What Is Market Multiples Analysis?

market multiple analysis
market multiple analysis

A market multiples evaluation is a financial modeling way of assigning a value to assets or to a company. Market multiples analysis can be known as direct contrast analysis or comparable companies analysis. Used as an alternative approach to a discounted cash flow valuation, a market multiples analysis utilizes comparable businesses to devise valuations.

What are the multiples used in a multiples analysis?

Multiples used in multiples analysis can be categorized as enterprise value multiples or equity multiples. The most common equity multiple is the P/E ratio or the cost per earnings ratio while the most frequent enterprise value multiple is the EV/Sales or the business value per net earnings ratio.

Equity multiples are often utilised in equity valuation. Investors are more familiar with these compared to enterprise value multiples. On the other hand, enterprise value multiples are more detailed and have more accessible multiples to be utilized. These multiples make it possible for analysts to concentrate on key statistics that minimize differences in accounting policies.

What are the benefits and drawbacks of this multiples analysis?

The ease of using multiples in evaluation is both an advantage and disadvantage. It’s a disadvantage since it simplifies complicated information into only a single value or a collection of values. This effectively disregards other variables that influence a corporation’s intrinsic value like growth or decline. But this simplicity makes it possible for a financial analyst to create quick computations to evaluate a provider’s value.

Meanwhile, using the multiples analysis can also cause difficulty in comparing businesses or resources. This is because firms, even if they appear to have identical business operations, may have distinct accounting policies. As such, multiples could be readily misinterpreted and comparisons aren’t as conclusive. They have to be corrected for different accounting policies.

Market Multiples analysis also disregards the future point in time — it’s static. It only considers the corporation’s position for a given time period and fails to incorporate the provider’s growth in its business operations. However, there are particular multiples which look in “leading” ratios.


A market multiples analysis can compare businesses based on size, industry classification, financial ratios, clients, growth, leverage and engineering. Higher reliability and a more powerful financial evaluation are obtained when comparison businesses are highly similar. Normally a financial analyst decides what comparison variables are most important and finds businesses that are comparable based on these factors. e.g an analyst might pick a new company that makes software for the Internet might be best compared against other Internet-based firms or against software companies. For large corporations with multiple branches or groups, a market multiples analysis can be carried out on the individual units within the business.


Market multiples analysis can be done against as many diverse companies as required to get a trusted valuation. For a general reference standpoint, a single firm analysis can be carried out. For more critical analysis and a high degree of precision, a market multiples analysis ought to be performed against a substantial number of businesses in the same industry.
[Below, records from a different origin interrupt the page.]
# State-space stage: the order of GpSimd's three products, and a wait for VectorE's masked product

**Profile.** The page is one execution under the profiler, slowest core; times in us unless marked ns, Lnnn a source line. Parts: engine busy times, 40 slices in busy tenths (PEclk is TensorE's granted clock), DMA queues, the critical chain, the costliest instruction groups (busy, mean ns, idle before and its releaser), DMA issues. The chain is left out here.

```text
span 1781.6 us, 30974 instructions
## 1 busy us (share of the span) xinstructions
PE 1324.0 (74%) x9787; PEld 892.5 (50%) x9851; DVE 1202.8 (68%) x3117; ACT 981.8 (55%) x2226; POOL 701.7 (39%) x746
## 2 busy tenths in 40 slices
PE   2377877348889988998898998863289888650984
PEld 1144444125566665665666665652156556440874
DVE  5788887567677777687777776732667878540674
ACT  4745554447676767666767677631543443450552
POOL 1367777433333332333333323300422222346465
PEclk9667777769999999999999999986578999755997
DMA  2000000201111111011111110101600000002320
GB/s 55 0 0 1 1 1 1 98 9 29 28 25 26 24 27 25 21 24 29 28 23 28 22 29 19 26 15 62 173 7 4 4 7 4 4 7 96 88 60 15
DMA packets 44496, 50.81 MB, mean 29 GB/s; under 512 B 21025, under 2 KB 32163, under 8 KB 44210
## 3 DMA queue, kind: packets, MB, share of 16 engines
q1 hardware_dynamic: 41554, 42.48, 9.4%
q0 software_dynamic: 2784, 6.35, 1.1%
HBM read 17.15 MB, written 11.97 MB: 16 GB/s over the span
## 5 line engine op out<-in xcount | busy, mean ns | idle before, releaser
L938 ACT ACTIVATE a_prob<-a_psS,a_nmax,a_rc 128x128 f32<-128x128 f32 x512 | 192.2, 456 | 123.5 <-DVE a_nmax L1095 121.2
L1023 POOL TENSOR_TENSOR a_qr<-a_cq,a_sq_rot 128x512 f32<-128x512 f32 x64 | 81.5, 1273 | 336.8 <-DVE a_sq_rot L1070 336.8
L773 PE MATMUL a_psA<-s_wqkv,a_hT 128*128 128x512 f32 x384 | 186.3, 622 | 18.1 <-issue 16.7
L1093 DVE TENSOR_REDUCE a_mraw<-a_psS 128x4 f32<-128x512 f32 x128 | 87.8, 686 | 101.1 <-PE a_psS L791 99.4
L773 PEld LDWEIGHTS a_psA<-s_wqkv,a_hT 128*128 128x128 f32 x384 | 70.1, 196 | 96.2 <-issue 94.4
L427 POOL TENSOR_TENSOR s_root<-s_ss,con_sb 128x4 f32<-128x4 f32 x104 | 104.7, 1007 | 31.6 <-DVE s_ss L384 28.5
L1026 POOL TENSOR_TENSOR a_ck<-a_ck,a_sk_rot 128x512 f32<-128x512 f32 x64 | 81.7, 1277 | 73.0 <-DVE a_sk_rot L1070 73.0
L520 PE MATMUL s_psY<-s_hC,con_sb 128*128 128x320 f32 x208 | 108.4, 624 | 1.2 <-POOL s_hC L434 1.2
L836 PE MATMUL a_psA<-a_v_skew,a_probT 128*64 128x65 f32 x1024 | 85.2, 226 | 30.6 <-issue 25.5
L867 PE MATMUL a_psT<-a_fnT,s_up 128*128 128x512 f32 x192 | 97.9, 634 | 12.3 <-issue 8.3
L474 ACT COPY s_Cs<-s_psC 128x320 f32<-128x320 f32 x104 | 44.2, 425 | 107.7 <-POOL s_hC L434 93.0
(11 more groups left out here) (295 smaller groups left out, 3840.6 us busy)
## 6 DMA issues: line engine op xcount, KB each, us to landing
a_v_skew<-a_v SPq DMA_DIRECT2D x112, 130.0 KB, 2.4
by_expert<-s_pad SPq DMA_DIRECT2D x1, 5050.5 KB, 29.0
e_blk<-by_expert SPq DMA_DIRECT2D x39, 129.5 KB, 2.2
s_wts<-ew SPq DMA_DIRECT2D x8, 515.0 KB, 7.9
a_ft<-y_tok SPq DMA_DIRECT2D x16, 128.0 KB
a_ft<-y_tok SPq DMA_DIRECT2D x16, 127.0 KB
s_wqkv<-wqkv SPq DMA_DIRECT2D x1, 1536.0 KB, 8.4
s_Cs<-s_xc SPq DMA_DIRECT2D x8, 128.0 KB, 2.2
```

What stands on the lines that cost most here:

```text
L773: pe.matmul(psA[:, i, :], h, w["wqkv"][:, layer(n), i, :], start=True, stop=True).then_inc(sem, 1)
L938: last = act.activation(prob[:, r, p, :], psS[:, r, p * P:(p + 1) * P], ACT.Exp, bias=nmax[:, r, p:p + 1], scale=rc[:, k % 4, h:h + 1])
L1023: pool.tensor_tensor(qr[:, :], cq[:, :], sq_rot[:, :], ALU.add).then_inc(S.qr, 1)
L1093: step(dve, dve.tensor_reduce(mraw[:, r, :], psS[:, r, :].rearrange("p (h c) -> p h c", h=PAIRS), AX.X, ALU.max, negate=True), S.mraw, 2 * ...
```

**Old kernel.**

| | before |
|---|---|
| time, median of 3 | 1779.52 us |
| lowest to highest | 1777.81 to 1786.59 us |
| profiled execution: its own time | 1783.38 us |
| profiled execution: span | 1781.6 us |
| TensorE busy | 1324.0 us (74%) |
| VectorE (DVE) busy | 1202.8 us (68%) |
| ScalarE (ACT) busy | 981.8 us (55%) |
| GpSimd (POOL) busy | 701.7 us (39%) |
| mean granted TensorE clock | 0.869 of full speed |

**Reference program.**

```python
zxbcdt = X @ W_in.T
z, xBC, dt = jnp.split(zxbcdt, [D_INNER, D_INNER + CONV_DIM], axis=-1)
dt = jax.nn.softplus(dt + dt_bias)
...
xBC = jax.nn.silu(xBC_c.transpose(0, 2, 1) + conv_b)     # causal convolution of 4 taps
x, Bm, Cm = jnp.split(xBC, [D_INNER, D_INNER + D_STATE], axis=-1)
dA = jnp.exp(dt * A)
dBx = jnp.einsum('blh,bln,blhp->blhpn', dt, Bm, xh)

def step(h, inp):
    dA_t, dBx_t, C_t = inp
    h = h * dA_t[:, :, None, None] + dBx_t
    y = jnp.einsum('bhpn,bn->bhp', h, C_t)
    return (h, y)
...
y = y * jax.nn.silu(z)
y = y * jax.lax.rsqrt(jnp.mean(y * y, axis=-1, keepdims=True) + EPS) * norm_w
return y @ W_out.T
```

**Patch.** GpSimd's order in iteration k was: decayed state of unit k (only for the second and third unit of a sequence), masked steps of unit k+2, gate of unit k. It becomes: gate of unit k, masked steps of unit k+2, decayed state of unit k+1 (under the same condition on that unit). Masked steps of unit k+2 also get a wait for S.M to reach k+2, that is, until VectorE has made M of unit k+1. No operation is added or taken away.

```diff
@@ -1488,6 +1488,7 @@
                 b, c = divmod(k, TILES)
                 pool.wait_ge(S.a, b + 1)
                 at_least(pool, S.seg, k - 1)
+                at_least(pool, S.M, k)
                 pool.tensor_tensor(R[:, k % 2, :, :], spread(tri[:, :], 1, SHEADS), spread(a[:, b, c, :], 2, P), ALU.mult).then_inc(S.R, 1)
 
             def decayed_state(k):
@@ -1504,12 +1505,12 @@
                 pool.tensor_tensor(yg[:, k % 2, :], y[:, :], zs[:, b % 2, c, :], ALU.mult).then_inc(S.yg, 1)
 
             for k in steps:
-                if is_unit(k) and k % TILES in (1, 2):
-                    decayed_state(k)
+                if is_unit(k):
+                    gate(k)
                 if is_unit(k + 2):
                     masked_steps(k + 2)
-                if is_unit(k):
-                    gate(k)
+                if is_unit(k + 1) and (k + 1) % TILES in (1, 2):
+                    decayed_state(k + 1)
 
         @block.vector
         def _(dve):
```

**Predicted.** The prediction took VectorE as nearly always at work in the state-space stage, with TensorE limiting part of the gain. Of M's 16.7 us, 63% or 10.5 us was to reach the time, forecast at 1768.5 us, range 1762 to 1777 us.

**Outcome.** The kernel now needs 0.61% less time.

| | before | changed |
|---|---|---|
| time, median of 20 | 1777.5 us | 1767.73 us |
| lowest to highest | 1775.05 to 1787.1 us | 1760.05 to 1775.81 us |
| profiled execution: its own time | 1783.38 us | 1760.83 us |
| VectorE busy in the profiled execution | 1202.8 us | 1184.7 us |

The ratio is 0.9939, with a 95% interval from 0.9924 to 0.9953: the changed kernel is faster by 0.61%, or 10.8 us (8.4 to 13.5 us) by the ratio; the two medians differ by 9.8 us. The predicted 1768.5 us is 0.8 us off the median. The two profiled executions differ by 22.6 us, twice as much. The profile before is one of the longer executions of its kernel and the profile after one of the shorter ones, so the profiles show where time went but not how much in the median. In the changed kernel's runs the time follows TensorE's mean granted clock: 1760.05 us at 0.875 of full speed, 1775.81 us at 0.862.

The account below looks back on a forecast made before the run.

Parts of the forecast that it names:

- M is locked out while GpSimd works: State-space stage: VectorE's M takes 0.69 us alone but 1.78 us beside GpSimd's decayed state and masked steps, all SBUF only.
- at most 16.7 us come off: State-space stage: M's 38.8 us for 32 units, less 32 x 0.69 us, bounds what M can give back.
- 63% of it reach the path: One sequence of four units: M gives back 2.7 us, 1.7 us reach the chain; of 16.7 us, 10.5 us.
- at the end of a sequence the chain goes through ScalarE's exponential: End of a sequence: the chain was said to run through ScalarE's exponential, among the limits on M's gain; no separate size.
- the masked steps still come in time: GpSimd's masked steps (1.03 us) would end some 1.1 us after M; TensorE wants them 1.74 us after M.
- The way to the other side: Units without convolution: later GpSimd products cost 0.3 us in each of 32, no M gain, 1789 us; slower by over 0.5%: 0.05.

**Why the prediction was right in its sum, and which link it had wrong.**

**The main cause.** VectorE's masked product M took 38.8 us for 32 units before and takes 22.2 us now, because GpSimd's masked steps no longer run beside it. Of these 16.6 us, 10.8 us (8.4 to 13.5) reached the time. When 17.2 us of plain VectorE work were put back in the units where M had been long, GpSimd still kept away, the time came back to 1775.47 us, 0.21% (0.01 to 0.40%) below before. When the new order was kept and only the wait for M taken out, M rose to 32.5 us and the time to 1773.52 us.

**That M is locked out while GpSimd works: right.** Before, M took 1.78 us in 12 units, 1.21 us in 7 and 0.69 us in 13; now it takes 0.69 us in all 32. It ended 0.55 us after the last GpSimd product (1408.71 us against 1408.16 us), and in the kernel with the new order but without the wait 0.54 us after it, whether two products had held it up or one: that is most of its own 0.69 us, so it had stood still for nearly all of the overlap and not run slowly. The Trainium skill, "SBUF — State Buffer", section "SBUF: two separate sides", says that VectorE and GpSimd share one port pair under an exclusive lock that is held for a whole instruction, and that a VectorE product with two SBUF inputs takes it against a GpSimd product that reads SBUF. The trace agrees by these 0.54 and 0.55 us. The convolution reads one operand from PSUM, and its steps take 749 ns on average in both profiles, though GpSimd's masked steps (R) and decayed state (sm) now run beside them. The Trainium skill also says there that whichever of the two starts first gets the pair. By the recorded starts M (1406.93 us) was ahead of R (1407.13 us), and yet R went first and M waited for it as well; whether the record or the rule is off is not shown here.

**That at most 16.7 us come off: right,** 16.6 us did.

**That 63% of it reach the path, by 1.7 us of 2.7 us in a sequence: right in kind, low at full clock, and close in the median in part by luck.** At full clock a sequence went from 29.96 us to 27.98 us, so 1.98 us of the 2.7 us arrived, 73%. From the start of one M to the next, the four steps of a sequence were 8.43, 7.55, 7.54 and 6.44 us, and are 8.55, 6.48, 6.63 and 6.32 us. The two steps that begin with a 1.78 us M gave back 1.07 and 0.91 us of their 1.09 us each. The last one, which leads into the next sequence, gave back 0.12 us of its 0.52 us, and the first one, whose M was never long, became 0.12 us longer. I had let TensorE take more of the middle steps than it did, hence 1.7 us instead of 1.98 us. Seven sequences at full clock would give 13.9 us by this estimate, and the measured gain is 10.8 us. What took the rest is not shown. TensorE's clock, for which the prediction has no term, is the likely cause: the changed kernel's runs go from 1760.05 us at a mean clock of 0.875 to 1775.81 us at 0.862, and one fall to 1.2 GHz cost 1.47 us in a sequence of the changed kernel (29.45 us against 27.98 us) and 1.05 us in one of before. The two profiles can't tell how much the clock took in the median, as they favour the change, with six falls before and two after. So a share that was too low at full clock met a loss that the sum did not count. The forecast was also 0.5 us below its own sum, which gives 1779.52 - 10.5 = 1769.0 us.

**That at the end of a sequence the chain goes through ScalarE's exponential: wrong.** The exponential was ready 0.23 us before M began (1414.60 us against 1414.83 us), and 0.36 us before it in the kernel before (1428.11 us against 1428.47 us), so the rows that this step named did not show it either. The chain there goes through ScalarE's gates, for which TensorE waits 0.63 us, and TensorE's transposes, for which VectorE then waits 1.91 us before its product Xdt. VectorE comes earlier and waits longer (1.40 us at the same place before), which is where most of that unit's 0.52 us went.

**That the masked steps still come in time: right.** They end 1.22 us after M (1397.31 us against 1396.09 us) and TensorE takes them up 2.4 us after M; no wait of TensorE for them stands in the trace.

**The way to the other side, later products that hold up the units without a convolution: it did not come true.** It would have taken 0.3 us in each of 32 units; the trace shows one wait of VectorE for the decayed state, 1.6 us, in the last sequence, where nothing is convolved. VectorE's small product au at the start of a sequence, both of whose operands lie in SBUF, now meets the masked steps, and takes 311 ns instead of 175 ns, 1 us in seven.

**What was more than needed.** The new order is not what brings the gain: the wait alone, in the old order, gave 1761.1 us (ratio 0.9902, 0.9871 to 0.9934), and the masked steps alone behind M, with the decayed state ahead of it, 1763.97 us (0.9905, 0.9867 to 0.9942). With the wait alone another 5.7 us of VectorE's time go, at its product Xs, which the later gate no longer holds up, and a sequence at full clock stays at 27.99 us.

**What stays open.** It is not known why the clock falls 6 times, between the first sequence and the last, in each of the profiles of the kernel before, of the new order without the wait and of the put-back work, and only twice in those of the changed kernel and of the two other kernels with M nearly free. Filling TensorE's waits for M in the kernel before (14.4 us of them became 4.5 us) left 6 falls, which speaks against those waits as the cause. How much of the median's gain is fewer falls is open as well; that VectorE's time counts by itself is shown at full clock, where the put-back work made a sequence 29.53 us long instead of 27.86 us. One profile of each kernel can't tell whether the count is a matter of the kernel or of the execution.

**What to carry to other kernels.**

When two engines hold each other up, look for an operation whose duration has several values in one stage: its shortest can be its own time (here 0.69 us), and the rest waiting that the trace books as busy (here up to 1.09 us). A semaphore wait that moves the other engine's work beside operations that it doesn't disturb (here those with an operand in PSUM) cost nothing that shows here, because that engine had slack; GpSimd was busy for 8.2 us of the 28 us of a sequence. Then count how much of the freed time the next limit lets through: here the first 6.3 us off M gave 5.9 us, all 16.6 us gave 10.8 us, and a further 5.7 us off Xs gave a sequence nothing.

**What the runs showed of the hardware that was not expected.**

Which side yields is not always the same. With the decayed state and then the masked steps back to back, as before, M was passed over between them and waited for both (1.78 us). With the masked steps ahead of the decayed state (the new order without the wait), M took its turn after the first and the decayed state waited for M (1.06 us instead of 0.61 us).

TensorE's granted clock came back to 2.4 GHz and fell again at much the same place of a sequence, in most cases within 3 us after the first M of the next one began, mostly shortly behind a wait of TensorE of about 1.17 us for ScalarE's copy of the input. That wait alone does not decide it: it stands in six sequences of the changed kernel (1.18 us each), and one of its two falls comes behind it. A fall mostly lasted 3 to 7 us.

Market multiples analysis takes each company to be compared and computes the key comparison ratios. Conventional financial ratios include liquidity ratios, asset turnover ratios, financial leverage ratios, profitability ratios and dividend coverage ratios. A mean of the contrast ratios is performed and it ends in an assessment value. According to the resulting value, an analyst makes a valuation judgment based on nonfinancial indicators and might make adjustments accordingly. By way of instance, if an analyst understands a firm has recently made a big acquisition which has skewed financial results briefly, she might make alterations to the analysis.


Market multiples analyses are simple to comprehend, apply and use since there’s absolutely no demand for projecting cash flows. Information is also easy to obtain from published reports of publicly traded firms like 10-K admissions or yearly reports. A market multiples analysis is a widely used tool in the legal and investment banking disciplines.


It can be tricky to find good comparable businesses to match up against the analysis firm. With no similar company, results can be unreliable and may result in a wide assortment of valuations. A market multiples analysis also excludes the time value of money and price of capital from a provider’s valuation. By way of instance, a market multiples analysis excludes finance charges and interest.


A market multiples analysis is a fantastic tool when an alternate valuation method isn’t appropriate because of a brief company tenure or rapid expansion. Comparison figures should be taken in exactly the exact same time period from each firm to exclude external seasonal or financial market changes.